**Your instructions**
Could you copy every line of the data that contains the word "SyncE"?

Data entries:
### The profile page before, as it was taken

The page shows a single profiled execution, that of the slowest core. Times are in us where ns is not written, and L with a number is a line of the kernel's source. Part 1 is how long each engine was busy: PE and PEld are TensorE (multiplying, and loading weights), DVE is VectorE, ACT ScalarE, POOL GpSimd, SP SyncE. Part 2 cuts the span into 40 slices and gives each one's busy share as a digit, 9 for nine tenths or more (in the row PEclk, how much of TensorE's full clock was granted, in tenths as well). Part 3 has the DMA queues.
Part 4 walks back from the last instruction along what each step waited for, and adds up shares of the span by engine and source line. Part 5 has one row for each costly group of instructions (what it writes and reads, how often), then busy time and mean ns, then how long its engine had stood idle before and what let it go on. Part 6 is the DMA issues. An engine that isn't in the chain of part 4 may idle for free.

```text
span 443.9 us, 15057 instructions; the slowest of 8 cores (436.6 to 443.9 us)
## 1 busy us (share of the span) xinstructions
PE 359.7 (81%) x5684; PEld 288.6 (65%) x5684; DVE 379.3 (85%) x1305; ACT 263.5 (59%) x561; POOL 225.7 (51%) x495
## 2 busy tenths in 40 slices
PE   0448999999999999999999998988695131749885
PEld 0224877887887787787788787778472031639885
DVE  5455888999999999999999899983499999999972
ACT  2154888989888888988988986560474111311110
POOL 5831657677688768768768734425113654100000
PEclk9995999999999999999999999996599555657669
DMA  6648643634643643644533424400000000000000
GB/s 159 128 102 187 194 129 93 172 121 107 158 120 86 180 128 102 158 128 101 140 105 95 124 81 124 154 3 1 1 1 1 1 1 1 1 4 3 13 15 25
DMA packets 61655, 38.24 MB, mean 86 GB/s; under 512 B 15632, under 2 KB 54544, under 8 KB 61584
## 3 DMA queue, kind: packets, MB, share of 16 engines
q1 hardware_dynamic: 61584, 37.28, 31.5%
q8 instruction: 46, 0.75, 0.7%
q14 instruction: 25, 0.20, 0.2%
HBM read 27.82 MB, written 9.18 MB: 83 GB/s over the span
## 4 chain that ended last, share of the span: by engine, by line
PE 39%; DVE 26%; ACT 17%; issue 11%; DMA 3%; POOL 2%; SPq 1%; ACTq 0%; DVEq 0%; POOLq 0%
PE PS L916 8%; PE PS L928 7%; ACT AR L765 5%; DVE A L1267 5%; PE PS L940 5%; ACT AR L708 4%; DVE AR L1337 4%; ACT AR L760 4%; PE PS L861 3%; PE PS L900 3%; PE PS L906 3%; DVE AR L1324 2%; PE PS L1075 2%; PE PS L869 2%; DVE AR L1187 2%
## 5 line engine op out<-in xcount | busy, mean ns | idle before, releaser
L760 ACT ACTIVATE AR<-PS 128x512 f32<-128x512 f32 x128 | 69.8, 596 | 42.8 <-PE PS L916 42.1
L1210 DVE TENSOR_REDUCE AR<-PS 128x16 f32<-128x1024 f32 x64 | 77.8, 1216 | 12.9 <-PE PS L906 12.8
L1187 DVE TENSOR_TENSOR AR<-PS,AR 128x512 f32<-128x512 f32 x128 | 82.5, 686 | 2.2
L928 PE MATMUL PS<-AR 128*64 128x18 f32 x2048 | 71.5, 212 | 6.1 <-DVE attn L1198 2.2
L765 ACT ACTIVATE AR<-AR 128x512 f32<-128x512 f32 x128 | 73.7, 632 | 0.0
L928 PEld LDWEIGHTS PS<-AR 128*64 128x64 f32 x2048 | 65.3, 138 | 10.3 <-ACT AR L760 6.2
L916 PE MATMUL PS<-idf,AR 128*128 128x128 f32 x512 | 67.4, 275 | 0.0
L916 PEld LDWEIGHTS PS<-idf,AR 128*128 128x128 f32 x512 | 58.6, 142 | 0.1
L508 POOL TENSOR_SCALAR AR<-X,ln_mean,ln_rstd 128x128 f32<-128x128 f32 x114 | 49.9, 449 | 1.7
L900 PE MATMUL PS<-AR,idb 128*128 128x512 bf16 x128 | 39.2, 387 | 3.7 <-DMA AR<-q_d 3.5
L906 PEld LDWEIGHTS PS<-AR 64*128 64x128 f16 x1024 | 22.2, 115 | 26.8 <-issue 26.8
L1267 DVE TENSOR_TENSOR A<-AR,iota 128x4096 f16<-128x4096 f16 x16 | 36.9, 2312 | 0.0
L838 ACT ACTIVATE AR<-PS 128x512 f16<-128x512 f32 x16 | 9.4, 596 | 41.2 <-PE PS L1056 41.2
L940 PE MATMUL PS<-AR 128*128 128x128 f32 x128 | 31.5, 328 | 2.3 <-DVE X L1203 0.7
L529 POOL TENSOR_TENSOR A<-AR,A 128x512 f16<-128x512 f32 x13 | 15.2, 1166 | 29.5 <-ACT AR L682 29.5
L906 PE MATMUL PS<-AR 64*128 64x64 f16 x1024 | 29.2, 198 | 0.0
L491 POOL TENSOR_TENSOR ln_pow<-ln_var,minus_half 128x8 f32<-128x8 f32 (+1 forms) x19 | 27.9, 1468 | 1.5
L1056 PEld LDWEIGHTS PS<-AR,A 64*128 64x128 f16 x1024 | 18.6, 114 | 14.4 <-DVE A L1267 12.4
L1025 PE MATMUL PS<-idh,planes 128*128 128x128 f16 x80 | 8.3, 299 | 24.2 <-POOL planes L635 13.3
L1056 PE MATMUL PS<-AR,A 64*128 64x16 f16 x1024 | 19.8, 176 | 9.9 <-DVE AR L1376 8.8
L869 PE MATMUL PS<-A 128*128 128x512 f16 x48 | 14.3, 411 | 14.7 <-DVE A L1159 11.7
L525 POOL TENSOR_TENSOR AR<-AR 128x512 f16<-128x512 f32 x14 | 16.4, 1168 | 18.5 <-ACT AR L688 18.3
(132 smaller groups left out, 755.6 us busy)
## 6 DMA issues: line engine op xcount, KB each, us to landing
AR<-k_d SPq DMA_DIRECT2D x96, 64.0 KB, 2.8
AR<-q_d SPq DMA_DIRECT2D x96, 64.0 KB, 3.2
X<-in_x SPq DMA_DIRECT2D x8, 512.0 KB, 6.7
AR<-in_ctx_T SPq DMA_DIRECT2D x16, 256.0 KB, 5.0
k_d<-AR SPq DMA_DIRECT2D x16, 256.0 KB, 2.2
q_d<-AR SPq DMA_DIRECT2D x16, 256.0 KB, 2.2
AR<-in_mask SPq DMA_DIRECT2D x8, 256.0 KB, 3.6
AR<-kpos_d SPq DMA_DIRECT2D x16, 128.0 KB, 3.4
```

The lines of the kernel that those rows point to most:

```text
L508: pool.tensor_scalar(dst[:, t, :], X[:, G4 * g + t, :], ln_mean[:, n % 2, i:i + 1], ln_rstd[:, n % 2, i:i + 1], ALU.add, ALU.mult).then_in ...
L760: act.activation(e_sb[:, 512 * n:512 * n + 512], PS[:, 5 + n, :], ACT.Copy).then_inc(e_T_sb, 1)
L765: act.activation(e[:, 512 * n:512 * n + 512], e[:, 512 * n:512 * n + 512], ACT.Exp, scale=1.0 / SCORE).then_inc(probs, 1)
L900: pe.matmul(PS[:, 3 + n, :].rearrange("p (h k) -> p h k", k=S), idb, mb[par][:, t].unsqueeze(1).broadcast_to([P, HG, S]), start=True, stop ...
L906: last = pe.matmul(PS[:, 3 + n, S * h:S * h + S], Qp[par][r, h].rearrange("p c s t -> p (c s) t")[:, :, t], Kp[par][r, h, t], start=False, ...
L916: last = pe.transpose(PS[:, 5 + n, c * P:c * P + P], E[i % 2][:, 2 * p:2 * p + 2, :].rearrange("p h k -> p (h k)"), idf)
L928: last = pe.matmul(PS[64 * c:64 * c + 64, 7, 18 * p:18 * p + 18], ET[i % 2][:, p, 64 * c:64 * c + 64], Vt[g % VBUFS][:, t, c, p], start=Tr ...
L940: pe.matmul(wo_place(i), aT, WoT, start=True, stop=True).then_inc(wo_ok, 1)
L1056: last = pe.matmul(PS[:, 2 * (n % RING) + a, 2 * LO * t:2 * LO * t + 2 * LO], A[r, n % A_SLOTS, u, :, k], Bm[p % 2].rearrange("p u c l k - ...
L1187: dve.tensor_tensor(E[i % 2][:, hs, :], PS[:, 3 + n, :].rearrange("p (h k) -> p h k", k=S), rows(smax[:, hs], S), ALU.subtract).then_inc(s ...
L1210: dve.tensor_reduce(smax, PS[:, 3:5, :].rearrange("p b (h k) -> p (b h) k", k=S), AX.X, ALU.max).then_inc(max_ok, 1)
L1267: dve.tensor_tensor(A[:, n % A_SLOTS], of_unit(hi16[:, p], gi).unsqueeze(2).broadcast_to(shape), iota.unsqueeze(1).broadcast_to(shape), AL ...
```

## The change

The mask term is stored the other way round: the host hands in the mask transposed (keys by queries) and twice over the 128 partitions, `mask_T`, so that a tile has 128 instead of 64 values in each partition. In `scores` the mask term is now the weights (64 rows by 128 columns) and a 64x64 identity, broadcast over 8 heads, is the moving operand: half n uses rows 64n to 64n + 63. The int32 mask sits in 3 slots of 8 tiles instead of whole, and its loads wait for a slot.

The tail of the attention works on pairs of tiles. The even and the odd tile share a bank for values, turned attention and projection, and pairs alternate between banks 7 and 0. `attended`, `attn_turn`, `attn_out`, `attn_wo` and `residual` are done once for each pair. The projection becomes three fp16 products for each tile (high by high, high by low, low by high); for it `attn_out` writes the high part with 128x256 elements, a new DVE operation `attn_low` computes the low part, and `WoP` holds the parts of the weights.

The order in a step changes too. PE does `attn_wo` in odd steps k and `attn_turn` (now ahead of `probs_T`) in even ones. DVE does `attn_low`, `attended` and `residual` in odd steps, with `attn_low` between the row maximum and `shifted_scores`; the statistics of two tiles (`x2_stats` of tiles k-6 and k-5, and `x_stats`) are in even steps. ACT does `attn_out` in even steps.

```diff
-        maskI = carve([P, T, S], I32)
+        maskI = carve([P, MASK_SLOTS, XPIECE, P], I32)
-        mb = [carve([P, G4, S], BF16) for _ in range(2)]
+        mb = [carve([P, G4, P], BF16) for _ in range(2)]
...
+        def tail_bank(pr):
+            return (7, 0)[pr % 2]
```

...

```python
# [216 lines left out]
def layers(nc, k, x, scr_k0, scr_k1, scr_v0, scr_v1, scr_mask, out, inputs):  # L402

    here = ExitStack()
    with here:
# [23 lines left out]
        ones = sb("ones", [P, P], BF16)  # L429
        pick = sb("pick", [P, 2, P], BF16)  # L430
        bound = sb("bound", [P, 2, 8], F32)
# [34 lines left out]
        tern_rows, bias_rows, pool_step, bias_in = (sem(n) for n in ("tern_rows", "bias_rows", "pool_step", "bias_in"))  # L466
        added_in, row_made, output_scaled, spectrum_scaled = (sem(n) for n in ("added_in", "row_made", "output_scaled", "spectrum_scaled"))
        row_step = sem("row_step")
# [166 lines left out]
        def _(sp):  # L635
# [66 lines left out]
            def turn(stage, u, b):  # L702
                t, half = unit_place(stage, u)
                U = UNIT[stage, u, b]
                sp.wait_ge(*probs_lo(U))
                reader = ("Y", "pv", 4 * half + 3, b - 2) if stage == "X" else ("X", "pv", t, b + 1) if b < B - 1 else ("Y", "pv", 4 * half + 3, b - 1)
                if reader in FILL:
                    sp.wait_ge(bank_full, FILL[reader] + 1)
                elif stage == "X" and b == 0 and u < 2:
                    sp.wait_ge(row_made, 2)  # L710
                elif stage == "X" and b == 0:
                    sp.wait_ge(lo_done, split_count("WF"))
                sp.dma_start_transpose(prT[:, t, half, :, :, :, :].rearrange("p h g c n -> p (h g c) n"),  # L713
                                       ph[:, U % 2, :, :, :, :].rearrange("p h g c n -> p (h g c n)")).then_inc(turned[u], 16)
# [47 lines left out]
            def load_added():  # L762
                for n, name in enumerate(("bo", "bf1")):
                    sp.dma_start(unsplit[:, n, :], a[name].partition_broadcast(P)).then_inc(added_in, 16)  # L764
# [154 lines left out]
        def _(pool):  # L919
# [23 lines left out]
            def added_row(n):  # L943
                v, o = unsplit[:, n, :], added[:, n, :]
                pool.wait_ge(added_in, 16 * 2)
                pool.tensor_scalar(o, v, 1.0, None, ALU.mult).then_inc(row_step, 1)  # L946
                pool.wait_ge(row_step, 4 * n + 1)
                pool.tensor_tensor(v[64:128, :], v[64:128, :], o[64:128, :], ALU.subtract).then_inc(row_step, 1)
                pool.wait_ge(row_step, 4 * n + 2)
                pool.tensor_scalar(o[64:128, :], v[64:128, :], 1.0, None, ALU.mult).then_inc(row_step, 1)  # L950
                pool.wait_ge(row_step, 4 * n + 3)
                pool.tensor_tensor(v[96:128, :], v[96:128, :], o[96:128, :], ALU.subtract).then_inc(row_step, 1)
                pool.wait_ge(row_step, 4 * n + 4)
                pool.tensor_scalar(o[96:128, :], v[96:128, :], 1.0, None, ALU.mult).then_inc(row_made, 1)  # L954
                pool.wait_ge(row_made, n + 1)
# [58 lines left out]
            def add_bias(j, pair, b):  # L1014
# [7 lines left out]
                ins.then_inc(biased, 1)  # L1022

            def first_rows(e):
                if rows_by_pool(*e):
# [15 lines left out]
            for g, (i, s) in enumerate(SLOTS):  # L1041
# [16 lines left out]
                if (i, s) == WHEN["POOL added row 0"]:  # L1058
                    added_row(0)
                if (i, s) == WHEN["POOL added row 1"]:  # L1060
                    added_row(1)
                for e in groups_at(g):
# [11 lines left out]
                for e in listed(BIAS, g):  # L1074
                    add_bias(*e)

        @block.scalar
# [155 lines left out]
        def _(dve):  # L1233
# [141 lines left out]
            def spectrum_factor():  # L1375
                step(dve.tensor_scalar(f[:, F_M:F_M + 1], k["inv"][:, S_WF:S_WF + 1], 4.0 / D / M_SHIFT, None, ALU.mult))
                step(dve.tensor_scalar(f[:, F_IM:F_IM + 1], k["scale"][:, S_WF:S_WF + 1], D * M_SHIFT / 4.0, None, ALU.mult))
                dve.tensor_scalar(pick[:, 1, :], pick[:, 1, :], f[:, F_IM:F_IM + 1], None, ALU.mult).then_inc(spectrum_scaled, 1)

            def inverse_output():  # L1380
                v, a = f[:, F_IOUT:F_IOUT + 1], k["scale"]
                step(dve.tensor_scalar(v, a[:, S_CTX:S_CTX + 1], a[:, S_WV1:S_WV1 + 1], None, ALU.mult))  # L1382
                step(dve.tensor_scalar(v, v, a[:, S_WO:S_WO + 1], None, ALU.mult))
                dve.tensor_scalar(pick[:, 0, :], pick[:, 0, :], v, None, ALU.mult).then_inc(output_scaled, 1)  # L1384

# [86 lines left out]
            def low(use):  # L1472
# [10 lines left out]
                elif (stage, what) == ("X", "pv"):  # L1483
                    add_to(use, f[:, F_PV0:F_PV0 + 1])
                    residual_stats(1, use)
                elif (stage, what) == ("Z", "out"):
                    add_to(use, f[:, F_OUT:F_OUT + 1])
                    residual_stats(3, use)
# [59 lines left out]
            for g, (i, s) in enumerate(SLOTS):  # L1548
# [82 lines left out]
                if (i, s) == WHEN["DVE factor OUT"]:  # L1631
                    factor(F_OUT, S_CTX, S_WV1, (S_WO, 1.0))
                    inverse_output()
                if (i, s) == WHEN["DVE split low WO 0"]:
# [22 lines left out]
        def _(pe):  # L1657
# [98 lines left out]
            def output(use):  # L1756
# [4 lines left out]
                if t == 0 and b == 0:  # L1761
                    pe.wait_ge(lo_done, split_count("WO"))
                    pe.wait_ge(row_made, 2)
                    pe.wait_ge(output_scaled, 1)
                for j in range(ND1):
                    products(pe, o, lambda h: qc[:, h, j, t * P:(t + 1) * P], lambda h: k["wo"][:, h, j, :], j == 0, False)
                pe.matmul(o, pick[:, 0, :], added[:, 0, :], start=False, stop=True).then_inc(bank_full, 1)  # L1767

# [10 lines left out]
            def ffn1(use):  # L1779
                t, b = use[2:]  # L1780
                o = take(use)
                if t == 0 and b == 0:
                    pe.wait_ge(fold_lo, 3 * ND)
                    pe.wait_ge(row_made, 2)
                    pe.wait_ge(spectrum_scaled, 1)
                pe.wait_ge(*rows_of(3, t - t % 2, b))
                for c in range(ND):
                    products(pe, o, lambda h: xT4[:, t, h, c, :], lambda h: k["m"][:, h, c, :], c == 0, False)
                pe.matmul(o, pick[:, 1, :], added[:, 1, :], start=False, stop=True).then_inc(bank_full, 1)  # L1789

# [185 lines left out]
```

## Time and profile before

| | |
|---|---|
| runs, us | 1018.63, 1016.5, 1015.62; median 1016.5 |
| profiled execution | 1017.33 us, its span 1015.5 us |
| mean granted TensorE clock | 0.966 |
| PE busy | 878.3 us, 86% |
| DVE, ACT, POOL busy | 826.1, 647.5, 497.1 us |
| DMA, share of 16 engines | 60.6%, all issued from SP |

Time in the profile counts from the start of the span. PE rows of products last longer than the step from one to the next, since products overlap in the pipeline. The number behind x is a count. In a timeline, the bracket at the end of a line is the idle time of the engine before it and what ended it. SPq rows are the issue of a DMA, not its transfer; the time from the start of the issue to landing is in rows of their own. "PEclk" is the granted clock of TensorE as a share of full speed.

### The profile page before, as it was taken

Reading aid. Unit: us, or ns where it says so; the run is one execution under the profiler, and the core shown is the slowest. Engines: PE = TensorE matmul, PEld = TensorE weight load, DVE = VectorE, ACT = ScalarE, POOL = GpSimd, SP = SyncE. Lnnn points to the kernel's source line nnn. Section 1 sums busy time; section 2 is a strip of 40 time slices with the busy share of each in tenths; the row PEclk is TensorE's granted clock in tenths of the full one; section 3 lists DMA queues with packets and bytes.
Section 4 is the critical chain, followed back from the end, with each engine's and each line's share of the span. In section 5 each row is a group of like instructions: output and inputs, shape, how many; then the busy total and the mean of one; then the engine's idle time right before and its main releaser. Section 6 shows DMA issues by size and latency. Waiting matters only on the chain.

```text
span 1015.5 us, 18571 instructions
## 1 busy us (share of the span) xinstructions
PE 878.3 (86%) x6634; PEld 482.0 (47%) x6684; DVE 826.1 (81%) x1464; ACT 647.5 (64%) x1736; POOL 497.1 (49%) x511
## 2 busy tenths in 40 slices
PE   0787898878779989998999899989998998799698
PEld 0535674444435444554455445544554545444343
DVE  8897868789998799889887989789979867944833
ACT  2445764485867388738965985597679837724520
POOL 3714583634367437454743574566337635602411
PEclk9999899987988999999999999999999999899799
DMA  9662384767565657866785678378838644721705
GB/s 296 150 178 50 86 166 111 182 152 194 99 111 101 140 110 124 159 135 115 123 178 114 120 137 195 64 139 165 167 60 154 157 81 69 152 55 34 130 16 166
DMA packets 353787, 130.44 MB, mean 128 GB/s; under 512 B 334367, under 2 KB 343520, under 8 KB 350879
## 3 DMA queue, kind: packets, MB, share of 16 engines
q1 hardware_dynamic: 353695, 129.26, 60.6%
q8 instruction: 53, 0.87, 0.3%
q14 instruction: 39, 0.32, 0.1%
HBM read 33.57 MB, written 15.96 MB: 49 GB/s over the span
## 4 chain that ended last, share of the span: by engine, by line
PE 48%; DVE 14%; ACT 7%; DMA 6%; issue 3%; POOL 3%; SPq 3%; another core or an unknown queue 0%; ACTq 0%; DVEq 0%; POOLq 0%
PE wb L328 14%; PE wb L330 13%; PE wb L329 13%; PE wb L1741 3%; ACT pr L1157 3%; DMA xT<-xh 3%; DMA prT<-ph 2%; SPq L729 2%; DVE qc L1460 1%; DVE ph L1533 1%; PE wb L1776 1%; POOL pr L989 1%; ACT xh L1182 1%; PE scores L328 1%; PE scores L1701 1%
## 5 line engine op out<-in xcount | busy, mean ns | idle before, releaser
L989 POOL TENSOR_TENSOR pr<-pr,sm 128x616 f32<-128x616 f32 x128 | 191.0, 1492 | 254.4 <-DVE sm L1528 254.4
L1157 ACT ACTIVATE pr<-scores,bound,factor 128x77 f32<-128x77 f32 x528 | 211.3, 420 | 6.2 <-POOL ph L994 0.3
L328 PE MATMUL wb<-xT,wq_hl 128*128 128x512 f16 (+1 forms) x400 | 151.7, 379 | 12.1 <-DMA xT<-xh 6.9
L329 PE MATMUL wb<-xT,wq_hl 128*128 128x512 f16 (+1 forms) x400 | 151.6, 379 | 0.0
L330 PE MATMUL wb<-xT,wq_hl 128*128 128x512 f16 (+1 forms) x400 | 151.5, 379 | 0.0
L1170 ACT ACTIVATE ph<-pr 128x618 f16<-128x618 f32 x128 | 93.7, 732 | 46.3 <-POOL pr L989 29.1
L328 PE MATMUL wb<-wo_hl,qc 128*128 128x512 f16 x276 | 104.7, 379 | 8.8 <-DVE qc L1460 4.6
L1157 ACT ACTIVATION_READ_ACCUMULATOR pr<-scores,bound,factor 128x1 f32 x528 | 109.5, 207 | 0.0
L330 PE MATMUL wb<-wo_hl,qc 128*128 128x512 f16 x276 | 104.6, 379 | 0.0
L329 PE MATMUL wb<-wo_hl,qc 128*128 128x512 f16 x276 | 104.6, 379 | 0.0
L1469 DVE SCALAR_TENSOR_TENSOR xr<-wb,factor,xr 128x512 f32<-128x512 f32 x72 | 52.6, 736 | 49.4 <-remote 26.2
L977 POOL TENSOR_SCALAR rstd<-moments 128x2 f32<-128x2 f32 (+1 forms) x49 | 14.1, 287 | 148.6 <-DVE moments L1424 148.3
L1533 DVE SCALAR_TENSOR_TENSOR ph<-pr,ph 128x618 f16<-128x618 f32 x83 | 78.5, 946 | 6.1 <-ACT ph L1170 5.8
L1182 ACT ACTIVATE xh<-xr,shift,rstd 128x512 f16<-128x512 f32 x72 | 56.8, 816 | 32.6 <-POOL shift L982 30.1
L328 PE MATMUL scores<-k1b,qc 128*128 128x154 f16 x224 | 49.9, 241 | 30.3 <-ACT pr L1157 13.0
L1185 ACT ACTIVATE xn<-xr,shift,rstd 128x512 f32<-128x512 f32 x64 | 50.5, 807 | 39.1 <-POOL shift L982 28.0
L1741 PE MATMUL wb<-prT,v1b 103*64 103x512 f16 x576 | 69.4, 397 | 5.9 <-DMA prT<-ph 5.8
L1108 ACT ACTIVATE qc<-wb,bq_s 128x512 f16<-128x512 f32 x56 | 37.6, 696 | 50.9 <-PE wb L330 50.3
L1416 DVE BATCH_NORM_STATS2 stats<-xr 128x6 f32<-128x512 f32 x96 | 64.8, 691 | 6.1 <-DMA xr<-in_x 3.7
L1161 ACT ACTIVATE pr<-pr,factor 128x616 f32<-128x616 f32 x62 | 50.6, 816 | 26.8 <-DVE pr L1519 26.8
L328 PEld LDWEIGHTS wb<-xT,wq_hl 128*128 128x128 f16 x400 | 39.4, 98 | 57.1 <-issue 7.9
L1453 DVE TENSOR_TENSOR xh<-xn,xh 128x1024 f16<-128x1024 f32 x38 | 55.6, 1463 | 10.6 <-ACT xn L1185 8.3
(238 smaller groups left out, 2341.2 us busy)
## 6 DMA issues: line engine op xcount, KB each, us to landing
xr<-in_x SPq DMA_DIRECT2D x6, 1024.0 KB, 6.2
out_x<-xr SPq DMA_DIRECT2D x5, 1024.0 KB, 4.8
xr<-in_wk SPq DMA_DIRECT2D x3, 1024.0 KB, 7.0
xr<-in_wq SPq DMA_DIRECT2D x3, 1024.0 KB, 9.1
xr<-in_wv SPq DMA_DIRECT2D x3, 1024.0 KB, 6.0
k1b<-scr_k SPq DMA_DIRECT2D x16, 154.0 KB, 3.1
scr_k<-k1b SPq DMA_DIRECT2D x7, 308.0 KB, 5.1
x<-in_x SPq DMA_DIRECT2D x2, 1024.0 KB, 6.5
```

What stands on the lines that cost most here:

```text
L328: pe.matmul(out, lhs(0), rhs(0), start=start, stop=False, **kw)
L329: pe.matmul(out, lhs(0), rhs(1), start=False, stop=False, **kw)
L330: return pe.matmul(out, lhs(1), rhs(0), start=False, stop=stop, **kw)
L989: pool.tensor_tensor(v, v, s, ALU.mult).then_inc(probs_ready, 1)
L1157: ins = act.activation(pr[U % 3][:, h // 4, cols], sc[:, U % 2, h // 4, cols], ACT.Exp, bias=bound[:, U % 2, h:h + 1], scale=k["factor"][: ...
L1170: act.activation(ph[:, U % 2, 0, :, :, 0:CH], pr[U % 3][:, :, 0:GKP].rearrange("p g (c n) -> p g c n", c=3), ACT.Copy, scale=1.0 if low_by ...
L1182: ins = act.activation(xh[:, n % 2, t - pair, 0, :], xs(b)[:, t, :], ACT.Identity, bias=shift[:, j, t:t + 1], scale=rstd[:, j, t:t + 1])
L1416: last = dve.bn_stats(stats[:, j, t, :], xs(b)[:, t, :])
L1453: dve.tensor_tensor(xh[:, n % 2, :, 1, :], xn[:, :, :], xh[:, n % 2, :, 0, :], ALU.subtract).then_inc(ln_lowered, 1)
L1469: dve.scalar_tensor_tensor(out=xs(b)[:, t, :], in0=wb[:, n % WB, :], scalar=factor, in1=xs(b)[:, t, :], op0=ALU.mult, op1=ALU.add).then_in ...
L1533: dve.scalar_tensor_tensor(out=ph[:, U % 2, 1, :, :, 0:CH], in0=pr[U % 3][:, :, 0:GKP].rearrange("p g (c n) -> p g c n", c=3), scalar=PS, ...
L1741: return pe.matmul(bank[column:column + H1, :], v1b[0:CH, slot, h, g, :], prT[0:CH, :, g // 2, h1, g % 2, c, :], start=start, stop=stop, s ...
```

**Exercise result**
The page shows a single profiled execution, that of the slowest core. Times are in us where ns is not written, and L with a number is a line of the kernel's source. Part 1 is how long each engine was busy: PE and PEld are TensorE (multiplying, and loading weights), DVE is VectorE, ACT ScalarE, POOL GpSimd, SP SyncE. Part 2 cuts the span into 40 slices and gives each one's busy share as a digit, 9 for nine tenths or more (in the row PEclk, how much of TensorE's full clock was granted, in tenths as well). Part 3 has the DMA queues.
Reading aid. Unit: us, or ns where it says so; the run is one execution under the profiler, and the core shown is the slowest. Engines: PE = TensorE matmul, PEld = TensorE weight load, DVE = VectorE, ACT = ScalarE, POOL = GpSimd, SP = SyncE. Lnnn points to the kernel's source line nnn. Section 1 sums busy time; section 2 is a strip of 40 time slices with the busy share of each in tenths; the row PEclk is TensorE's granted clock in tenths of the full one; section 3 lists DMA queues with packets and bytes.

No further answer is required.